Samuel Langhorne Clemens was a notorious writer and remains so to this day. Samuel Clemens, otherwise known as Mark Twain, dedicated his life to producing infamous works of literature that are still honored and awarded today. Mark Twain's short stories and literature works reflect his childhood and growing up experiences along the Mississippi by his strong use of dialect and language, settings, and characterization.

Samuel Langhorne Clemens was born on November 30, 1835 in Florida, Missouri. He was the son of John Marshall Clemens and Jane Lampton Clemens, who had seven children and Twain being the sixth of the children (Bloom 11). His family moved to Hannibal, a port town on the Mississippi River, which became the inspiration for the majority of his works, but his most famous work that reflects this is "The Adventures of Tom Sawyer" and "The Adventures of Huckleberry Finn".

Mark Twain attended school from 1840-1849. However, around 1847 Twain began holding jobs at local newspapers, which eventually led to him leaving school and taking full time positions as a writer. Twain also became a pilot for a riverboat until the Civil War broke out causing him to lose that job. During the war and post-war years he remained with newspapers and gazettes, working towards his writing career which he is known for today (Bloom 11). Samuel Clemens eventually landed a full time position as a reporter at the Virginia City Territorial Enterprises. There he began using his pen name "Mark Twain" in 1863, which he picked up from being a pilot on a riverboat (Bloom 11).

Twain then moved to San Francisco and got another full-time job at the Saturday Press. There he published his first big story, "Jim Smiley and His Jumping Frog" which was later renamed to "The Celebrated Jumping Frog of Calaveras County" (Bloom 11). As Clemens was traveling for the Alta California (another newspaper he wrote for) he traveled to New York, then onto Europe where he met Olivia Langdon his future wife. In 1869 the publishing company Bliss published Twain's first book, "The Innocents Abroad", in the same year William Dean Howell became his literary advisor and remain that for the next forty years (Bloom 11).

Samuel Clemens and Olivia Langdon married on February 2, 1870, in Elmira, New York. Following their marriage they had their first son, Langdon Clemens, on November 7, 1870. After having their son, Twain and his family moved to Hartford, Connecticut in 1871. In 1872 "Roughing It" was published, and in that same year Twain had his first daughter Olivia Susan and later that year their son died of Diphtheria. In 1874, Clara their second daughter was born. At this time Twain was working on several books and plays like, "Tom Sawyer", "The Gilded Cage", "Huckleberry Finn", "Ah Sin", and "The Prince and the Pauper" (Bloom 12). In 1880 Twain had his fourth daughter Jean. While traveling the Mississippi with his family, he wrote "Life on the Mississippi" and in 1885 he finished and published "The Adventures of Huckleberry Finn". He then began working on one of his other famous works, "A Connecticut Yankee in King Arthur's Court", which was published in 1889. By the end of that year he had purchased an owned his own newspaper the Paige Typesetter (Bloom 12-13).

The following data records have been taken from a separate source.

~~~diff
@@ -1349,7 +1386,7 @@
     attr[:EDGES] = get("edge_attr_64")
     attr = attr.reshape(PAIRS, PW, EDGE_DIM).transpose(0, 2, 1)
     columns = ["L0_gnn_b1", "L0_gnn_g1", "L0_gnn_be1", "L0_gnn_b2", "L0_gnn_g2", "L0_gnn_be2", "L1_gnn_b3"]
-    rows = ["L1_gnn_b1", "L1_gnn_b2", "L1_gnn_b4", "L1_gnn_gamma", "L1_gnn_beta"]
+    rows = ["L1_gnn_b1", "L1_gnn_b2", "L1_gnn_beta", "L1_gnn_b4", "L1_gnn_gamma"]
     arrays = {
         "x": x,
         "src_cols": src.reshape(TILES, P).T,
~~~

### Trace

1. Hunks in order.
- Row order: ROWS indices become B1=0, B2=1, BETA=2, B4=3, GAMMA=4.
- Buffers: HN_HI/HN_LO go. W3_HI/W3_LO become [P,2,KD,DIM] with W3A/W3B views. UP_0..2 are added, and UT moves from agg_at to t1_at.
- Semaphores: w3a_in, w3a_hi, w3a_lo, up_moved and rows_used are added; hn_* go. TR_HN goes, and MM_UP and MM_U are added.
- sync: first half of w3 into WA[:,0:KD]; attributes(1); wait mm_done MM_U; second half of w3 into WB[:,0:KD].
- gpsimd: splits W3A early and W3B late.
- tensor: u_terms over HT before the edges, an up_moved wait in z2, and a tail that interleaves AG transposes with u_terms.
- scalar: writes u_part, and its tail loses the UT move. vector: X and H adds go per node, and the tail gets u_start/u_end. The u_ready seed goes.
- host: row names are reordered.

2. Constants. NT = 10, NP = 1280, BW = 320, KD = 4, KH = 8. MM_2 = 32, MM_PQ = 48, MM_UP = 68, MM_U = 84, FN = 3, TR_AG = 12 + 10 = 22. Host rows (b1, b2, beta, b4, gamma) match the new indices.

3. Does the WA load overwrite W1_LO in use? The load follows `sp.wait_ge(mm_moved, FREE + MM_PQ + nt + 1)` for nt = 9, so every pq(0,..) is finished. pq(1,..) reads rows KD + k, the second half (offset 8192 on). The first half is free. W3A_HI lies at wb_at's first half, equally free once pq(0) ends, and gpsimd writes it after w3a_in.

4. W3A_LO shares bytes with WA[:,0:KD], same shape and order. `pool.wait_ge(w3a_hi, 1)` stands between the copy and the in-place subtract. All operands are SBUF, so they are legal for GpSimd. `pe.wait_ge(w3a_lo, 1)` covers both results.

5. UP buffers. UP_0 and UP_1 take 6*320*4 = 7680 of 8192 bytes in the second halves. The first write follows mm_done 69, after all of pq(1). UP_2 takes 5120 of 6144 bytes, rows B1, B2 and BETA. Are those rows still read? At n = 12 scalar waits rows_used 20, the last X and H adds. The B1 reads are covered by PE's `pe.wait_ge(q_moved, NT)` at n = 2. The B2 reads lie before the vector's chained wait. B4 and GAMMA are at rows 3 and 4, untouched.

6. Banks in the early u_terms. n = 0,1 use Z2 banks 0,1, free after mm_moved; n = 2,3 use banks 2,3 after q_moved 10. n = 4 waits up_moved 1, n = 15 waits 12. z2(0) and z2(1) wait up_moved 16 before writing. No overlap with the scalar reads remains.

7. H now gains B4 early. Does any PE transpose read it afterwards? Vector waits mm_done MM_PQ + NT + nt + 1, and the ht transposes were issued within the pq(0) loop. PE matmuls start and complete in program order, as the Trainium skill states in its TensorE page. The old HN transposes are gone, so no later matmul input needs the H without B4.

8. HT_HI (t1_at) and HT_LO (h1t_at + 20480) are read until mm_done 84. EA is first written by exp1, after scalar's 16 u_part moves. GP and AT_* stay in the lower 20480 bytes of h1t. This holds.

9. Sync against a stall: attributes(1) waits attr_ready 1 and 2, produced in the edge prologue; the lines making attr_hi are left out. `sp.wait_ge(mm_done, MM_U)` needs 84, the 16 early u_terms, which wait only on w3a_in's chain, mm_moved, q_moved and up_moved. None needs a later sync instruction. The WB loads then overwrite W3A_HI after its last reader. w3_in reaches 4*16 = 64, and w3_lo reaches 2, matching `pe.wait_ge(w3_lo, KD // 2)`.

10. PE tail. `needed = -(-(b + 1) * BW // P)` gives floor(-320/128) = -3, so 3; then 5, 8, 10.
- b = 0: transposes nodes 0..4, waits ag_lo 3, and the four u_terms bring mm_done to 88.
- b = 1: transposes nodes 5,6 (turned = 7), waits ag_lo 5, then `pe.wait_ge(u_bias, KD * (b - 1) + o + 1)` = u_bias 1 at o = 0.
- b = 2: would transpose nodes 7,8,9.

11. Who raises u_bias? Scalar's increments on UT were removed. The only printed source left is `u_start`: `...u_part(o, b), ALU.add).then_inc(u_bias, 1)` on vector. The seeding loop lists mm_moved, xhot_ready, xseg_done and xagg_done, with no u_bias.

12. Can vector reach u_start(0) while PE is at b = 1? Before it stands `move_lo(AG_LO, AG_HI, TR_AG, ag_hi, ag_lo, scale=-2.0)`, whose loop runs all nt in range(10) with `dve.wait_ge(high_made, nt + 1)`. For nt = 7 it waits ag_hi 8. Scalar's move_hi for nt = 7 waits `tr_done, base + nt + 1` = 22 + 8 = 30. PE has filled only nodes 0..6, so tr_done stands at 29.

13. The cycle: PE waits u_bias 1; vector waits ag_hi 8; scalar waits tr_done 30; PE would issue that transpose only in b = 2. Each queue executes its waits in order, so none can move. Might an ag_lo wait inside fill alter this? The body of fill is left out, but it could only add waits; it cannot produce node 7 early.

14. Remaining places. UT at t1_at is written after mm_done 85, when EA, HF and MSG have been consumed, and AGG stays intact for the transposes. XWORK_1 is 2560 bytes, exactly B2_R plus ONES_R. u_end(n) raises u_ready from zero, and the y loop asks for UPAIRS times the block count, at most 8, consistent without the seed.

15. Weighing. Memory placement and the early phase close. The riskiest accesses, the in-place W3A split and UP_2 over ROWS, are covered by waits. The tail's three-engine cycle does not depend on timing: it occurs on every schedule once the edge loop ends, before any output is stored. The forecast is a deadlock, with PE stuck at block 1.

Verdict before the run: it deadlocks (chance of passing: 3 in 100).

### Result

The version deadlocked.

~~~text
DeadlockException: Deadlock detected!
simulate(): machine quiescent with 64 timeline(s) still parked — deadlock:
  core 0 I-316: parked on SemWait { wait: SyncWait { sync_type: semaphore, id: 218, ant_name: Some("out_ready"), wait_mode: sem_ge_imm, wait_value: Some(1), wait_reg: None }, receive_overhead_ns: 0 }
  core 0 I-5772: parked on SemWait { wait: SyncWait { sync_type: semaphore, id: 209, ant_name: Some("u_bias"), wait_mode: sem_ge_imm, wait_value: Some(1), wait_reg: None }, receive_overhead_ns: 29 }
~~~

In 1891 Twain and his family moved to Europe. In 1894 he declared bankruptcy but soon after published another literary work, "Pudd'nhead Wilson". In 1896 Twain's daughter Susie died of meningitis. Not too long after, Twain's wife struggled and died from a heart disease in 1904. In the few years following Mark Twain was awarded many honors, but his most prestigious award was the Doctorate of Literature from Oxford in 1907. After receiving this award and with only one year left to live, Twain's daughter Clara married in 1909, a few months later his daughter Jean died of epilepsy, and the finally on April 21, 1910 Samuel Langhorne Clemens died of angina pectoris in Redding, Connecticut (Bloom 13).

Mark Twain used many of the events in his own life to create a vivid picture for the readers of his literary works. When Twain published "Tom Sawyer" or "The Adventures of Huckleberry Finn", people that read these stories found them offensive. Not only were they unlike any other forms of literature they had read, they were insulting. They were so offensive because Twain used the dialect and language that he grew up with on the Mississippi. The settings of the stories were based on where Twain had been and traveled and the characters reflected himself and the people that he grew up with.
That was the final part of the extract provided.